2. The actual phenomena of volcanic eruptions, however, show that a source of explosive energy is almost always associated with them, and that while the transference of the subterranean molten magma towards the volcanic vents may be referred to the results of terrestrial contraction, the violent discharge of materials from those vents must be assigned to some kind of energy stored up in the substance of the earth's interior.
The deep-seated magma from which lavas ascend contains various vapours and gases which, under the enormous pressure within and beneath the terrestrial crust, are absorbed or dissolved in it.
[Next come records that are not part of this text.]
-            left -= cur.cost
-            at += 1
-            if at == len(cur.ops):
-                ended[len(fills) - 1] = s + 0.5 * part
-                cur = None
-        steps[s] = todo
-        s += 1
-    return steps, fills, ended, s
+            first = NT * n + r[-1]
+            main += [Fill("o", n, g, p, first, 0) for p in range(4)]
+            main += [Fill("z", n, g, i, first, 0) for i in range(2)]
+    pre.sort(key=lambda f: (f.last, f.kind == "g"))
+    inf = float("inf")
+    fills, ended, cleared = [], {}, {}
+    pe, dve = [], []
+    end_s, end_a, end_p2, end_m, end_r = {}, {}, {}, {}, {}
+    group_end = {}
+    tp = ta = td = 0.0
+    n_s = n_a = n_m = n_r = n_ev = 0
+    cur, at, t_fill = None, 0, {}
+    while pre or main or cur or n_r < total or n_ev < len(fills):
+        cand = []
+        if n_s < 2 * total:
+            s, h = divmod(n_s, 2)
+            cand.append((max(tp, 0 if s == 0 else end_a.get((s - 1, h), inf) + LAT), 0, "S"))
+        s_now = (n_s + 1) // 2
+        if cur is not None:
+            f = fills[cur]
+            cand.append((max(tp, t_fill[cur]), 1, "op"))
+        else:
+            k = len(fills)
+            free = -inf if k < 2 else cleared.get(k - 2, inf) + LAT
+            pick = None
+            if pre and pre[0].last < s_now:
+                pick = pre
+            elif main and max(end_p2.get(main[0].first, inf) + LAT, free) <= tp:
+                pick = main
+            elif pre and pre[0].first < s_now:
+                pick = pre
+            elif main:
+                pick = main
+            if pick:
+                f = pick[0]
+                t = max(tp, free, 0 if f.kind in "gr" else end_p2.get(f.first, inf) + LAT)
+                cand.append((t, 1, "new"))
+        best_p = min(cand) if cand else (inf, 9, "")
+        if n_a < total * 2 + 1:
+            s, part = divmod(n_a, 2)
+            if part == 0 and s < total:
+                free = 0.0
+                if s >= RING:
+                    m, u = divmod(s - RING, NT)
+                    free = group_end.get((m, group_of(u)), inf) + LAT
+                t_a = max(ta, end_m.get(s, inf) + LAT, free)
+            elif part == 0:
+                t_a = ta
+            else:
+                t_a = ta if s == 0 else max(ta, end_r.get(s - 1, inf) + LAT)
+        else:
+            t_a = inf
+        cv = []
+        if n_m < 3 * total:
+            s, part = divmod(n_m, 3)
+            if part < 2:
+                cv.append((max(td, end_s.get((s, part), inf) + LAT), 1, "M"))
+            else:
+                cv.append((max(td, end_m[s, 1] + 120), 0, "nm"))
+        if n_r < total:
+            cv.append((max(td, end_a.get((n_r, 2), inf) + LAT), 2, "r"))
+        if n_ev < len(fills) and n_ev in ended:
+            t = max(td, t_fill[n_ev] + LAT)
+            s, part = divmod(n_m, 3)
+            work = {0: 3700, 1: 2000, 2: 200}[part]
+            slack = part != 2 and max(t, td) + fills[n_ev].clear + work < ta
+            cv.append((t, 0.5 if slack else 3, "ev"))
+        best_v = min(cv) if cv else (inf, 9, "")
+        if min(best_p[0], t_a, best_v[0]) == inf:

So great is the tension of these gaseous constituents, that when from any cause the pressure on the magma is suddenly relieved, they are liberated with explosive violence.
A volcanic paroxysm is thus immediately the effect of the rapid escape of these imprisoned gases and vapours. With such energy does the explosion sometimes take place, that the ascending column of molten lava is blown into the finest impalpable dust, which may load the air around a volcano for many days before it falls to the ground, or may be borne in the upper regions of the atmosphere round the globe.
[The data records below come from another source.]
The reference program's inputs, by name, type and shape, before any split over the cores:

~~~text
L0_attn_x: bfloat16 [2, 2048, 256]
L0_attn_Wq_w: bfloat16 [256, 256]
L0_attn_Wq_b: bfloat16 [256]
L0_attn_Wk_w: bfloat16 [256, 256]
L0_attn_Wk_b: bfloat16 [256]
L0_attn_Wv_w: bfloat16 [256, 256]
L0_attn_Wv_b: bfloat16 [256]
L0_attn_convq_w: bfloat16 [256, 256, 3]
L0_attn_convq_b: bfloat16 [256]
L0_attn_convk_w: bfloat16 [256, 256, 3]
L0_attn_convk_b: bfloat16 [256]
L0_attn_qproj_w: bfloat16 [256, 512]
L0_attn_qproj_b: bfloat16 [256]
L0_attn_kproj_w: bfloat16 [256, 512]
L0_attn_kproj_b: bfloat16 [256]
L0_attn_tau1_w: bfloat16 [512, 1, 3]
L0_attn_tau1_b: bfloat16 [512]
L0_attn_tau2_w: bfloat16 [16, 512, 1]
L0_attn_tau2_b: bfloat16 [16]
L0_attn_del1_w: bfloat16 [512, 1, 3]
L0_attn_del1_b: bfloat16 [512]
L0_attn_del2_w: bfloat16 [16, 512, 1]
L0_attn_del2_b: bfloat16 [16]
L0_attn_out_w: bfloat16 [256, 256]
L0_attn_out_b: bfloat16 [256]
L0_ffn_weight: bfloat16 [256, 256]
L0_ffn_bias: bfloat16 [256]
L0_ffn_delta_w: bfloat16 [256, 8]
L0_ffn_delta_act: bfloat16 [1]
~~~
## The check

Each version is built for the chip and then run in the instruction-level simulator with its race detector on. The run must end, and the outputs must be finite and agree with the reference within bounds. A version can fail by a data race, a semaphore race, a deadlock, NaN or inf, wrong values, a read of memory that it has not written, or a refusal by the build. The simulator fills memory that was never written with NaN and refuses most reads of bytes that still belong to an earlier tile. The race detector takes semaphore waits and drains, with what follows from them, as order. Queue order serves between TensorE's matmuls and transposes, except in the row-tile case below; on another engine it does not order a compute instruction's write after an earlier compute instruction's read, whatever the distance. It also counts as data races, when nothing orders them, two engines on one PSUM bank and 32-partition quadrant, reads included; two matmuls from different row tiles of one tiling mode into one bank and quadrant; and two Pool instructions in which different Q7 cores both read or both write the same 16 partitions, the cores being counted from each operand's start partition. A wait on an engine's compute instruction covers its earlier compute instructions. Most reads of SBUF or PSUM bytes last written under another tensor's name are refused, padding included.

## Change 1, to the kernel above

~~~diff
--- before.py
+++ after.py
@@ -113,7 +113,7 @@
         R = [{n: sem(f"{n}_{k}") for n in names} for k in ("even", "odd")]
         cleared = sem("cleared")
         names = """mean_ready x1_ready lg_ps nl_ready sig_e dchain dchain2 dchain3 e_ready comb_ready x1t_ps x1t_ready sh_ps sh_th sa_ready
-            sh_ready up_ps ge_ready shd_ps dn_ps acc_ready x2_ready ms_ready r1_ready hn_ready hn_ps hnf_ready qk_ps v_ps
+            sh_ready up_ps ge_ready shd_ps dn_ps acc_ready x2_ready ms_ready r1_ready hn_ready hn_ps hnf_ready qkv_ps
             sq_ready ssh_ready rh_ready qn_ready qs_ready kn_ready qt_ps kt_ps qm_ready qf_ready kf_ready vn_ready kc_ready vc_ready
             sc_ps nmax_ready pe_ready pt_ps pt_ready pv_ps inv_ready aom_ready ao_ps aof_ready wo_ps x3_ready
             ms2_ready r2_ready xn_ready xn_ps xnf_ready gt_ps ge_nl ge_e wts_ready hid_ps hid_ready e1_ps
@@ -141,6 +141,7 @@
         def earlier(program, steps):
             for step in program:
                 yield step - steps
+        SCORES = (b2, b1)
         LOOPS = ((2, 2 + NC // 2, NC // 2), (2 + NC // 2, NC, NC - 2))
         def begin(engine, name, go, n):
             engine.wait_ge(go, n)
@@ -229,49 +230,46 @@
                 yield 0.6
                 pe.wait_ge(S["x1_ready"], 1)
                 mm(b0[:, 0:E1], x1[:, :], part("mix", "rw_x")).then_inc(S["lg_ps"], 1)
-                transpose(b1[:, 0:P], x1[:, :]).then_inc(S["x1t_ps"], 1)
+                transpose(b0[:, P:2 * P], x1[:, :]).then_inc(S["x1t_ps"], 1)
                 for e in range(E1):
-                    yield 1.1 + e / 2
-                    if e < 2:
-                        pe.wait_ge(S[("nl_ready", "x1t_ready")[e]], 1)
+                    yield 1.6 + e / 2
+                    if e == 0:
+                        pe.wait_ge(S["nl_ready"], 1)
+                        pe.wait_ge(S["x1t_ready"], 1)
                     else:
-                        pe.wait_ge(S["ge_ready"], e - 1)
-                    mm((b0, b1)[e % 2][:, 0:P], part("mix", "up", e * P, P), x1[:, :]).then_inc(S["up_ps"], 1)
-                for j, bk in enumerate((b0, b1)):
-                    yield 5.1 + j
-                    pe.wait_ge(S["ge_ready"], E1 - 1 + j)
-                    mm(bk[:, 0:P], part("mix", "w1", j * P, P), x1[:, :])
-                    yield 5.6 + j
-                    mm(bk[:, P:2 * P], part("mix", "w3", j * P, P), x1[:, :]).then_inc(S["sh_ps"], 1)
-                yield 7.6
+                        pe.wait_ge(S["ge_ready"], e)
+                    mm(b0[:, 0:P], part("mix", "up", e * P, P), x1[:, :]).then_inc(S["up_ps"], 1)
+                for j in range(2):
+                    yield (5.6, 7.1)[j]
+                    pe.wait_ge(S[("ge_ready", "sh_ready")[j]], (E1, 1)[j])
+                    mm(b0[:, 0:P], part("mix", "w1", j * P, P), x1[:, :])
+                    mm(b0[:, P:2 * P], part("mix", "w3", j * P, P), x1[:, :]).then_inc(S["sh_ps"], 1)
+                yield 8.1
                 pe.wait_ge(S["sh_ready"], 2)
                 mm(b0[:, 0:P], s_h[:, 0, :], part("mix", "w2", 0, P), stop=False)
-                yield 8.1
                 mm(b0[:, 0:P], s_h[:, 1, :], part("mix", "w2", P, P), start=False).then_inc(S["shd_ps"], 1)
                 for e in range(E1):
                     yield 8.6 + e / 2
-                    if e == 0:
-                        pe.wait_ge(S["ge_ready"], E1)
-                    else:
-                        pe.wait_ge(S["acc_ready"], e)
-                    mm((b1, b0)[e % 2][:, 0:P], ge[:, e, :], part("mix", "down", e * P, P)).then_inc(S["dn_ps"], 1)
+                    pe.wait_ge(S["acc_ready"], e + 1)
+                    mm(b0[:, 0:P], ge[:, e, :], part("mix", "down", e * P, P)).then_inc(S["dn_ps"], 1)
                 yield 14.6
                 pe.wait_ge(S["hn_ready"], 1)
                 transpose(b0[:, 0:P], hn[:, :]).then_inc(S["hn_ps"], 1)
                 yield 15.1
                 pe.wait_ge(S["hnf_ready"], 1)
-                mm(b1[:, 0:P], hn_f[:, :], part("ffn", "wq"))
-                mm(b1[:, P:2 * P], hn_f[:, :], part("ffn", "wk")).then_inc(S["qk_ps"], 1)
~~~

The proportion of dissolved gases varies in different lavas, while the lavas themselves differ in the degree of their liquidity. Some flow out tranquilly like molten iron, others issue in a pasty condition and rapidly congeal into scoriæ and clinkers. Thus within the magma itself the amount of explosive energy is far from being always the same.
It is to the co-operation of these two causes—terrestrial contraction and its effects on the one hand, and the tension of absorbed gases and vapours the other—that the phenomena of volcanoes appear to be mainly due. There is no reason to believe that modern volcanoes differ in any essential respect from those of past ages in the earth's history. It might, indeed, have been anticipated that the general energy of the planet would manifest itself in far more stupendous volcanic eruptions in early times than those of the modern period. But there is certainly no geological evidence in favour of such a difference. One of the objects of the present work is to trace the continuity of volcanic phenomena back to the very earliest epochs, and to show that, so far as the geological records go, the interior of the planet has reacted on its exterior in the same way and with the same results.